- Also known as: Toshi Kubota, Funky Kubota
- Born: 24 July 1962 (age 64) Shizuoka Prefecture, Japan
- Origin: Kanbara, Shizuoka, Japan
- Genres: R&B, pop, go-go, soul, funk, blues, reggae, old skool, jazz, dance, neo soul, psychedelia
- Occupations: Singer-songwriter, musician, record producer, actor, radio personality
- Instruments: Vocals, piano, keyboard, guitar, drums, percussion
- Years active: 1981–present
- Labels: Sony Music Entertainment Japan, Mastersix Foundation
- Website: www.funkyjam.com/artist/kubota

= Toshinobu Kubota =

Japanese singer (born 1962)

Toshinobu "Toshi" Kubota (久保田 利伸, Kubota Toshinobu) is a Japanese singer, songwriter, musician, music producer, and radio personality. He has produced six million-seller records and thirty-three Top 40 singles during his career. Kubota is currently part of Sony Music Japan.
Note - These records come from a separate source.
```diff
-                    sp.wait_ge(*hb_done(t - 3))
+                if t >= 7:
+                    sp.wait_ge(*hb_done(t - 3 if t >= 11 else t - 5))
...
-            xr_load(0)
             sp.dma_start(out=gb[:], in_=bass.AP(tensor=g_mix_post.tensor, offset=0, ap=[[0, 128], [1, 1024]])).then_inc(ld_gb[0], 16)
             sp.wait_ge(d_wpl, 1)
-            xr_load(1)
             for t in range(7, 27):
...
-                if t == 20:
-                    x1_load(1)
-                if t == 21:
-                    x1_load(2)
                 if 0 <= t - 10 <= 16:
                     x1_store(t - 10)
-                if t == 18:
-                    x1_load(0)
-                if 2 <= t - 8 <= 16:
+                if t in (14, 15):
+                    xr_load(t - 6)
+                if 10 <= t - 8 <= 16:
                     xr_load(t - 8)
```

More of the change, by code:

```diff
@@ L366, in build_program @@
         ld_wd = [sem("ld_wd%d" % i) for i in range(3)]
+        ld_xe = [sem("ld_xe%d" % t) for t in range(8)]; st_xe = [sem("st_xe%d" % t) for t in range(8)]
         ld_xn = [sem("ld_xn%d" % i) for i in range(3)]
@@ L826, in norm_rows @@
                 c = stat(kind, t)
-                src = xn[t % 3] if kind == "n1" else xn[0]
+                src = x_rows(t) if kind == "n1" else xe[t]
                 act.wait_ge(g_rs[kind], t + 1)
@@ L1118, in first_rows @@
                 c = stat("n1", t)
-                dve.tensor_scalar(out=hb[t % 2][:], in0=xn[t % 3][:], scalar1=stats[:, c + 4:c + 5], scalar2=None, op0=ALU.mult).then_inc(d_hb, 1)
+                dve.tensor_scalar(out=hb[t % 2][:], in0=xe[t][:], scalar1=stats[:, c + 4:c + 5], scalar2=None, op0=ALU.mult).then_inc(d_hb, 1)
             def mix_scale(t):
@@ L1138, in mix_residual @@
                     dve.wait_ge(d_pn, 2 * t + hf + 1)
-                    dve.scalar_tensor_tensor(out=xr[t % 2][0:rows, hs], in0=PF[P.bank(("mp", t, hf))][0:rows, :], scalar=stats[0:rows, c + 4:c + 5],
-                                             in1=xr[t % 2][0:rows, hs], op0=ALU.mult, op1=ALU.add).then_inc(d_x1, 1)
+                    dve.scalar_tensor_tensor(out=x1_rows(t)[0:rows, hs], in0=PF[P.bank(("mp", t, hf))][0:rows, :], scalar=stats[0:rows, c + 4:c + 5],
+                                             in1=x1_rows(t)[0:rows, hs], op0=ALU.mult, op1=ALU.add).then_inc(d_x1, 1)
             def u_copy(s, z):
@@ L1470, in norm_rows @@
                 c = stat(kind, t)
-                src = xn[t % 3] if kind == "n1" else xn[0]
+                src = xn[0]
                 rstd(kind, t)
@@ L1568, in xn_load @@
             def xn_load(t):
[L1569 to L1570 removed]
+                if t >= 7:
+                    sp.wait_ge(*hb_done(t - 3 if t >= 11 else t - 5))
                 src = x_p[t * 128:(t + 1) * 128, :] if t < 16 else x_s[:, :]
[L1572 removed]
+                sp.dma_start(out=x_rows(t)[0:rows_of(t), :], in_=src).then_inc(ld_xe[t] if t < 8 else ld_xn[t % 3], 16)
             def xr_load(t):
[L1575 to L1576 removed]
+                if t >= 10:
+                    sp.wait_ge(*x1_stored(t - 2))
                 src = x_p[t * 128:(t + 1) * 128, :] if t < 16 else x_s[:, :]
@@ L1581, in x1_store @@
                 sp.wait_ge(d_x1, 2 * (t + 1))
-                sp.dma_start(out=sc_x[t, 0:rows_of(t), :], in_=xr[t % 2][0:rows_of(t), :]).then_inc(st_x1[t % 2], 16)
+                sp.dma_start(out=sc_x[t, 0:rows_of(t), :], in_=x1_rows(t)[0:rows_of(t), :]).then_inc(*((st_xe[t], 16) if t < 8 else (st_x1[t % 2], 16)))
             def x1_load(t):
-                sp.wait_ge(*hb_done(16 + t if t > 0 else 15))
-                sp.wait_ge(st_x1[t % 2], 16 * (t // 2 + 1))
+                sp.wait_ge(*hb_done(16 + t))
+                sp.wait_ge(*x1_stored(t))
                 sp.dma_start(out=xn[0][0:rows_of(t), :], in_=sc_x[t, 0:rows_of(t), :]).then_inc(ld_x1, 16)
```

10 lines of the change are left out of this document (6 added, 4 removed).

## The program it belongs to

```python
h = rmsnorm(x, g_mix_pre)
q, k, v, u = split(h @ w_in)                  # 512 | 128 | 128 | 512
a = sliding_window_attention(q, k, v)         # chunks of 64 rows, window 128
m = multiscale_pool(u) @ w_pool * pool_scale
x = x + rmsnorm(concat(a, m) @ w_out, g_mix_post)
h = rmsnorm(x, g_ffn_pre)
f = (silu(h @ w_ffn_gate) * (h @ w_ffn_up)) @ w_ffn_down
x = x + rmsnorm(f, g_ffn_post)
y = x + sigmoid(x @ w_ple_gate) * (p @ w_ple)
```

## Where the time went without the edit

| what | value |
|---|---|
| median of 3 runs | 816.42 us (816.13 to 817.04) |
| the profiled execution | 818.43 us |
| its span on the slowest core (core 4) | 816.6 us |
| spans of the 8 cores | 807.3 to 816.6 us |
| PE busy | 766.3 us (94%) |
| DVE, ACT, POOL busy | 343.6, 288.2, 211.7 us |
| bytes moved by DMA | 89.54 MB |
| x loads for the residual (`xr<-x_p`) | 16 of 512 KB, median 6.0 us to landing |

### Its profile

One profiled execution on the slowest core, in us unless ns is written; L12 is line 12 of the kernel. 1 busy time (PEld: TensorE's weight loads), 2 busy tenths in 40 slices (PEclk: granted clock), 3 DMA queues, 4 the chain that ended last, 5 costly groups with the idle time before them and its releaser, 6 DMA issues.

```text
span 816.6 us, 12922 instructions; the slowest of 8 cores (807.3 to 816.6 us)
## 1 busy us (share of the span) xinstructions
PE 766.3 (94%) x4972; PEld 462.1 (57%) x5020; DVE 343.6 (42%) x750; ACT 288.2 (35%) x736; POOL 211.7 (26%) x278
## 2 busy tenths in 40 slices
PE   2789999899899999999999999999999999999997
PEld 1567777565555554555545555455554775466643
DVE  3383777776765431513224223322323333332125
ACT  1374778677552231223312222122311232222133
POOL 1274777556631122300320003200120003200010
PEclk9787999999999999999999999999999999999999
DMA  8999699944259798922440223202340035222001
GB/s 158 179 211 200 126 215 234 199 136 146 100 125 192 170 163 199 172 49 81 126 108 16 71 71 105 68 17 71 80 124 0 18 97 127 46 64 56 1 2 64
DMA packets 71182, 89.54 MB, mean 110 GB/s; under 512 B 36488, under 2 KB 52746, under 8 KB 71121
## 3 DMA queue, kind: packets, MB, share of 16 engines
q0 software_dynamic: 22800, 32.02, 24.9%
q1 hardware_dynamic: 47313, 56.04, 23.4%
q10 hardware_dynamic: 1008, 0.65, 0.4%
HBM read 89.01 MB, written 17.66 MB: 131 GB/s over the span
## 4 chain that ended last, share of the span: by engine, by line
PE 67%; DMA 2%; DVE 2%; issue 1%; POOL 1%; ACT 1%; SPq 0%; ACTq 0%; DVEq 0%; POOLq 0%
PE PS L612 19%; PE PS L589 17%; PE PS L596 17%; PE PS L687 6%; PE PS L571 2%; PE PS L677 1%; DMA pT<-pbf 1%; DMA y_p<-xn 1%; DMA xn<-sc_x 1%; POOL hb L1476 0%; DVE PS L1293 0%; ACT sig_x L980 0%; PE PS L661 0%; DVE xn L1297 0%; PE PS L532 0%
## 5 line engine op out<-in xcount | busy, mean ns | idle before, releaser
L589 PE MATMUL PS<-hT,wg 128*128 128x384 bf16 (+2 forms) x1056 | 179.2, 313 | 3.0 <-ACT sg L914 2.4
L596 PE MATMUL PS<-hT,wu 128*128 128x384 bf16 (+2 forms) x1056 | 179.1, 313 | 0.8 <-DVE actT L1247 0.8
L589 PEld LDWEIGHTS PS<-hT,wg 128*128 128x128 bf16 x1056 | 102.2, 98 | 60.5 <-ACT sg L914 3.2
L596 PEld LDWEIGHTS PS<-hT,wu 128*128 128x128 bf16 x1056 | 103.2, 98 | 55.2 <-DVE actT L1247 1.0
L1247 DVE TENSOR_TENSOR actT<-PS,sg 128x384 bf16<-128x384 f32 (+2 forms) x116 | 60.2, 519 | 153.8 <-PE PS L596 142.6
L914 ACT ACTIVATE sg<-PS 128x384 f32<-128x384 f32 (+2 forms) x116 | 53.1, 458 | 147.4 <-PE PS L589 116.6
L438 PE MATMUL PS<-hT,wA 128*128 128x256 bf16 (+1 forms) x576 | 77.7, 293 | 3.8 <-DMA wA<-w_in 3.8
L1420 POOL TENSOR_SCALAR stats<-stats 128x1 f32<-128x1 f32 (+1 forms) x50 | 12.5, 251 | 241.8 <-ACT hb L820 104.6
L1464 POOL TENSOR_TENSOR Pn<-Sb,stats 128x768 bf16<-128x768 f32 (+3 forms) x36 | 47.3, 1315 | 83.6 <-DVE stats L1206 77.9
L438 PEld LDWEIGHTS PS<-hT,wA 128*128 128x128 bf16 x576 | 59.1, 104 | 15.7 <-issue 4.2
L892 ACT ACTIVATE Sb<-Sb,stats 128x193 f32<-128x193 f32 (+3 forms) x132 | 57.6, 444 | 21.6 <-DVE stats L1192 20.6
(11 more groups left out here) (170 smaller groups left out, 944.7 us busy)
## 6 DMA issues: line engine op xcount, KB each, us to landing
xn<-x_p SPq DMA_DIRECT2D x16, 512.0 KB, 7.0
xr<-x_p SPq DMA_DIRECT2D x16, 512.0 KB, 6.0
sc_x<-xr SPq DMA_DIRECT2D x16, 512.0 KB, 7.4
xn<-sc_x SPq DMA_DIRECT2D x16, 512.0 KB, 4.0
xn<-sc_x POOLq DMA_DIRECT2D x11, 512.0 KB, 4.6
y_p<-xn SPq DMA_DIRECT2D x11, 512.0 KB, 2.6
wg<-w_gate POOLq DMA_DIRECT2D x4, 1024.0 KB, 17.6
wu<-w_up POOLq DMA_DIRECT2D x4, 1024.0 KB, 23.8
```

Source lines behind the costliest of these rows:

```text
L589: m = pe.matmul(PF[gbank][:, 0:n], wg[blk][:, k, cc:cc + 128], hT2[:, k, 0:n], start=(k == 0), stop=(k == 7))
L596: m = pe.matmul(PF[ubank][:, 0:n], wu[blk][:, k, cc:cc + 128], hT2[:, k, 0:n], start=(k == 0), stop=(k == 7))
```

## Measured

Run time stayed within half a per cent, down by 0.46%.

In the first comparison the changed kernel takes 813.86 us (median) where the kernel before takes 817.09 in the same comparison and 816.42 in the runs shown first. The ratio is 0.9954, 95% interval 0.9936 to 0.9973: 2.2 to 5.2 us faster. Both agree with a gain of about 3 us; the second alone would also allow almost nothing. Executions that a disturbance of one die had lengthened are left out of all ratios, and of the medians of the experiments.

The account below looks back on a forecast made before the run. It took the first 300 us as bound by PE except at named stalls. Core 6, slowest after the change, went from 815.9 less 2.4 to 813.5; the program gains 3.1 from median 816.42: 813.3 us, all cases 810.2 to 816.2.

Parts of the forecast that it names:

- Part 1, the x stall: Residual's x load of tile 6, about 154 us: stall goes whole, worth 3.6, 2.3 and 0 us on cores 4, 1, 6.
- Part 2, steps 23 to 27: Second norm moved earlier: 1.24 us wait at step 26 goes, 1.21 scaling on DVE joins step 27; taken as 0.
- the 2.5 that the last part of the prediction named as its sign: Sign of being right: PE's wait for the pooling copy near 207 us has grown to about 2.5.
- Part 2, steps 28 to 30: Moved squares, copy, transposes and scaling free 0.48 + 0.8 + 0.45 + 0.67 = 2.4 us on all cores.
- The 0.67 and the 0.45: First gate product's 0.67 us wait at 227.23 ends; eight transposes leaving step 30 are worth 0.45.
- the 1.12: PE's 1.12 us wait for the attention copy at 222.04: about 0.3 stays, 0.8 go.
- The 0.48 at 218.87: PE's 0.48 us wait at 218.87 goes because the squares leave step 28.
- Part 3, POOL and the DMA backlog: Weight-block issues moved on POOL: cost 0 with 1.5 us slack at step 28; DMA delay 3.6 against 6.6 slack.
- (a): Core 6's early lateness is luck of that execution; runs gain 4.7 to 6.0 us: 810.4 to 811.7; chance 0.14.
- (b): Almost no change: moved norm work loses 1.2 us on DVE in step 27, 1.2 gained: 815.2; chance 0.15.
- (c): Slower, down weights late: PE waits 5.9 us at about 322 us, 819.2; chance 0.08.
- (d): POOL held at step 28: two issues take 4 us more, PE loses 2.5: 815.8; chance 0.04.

In addition, he has composed and written songs for many singers including Hiromi Iwasaki, Misia, Toshinori Yonekura, Kyōko Koizumi, and many other recording artists.

Kubota's musical genre has varied throughout his career including R&B, Go-go, soul, funk, blues, reggae, old skool, psychedelia, jazz, and pop. His artistic influences include Michael Jackson, Stevie Wonder, Marvin Gaye, Donny Hathaway, and Sly Stone. Kubota has pioneered in the sound "Japanese hip hop" and "Japanese soul", an amalgam of funk, pop, R&B and go that has influenced many other musicians.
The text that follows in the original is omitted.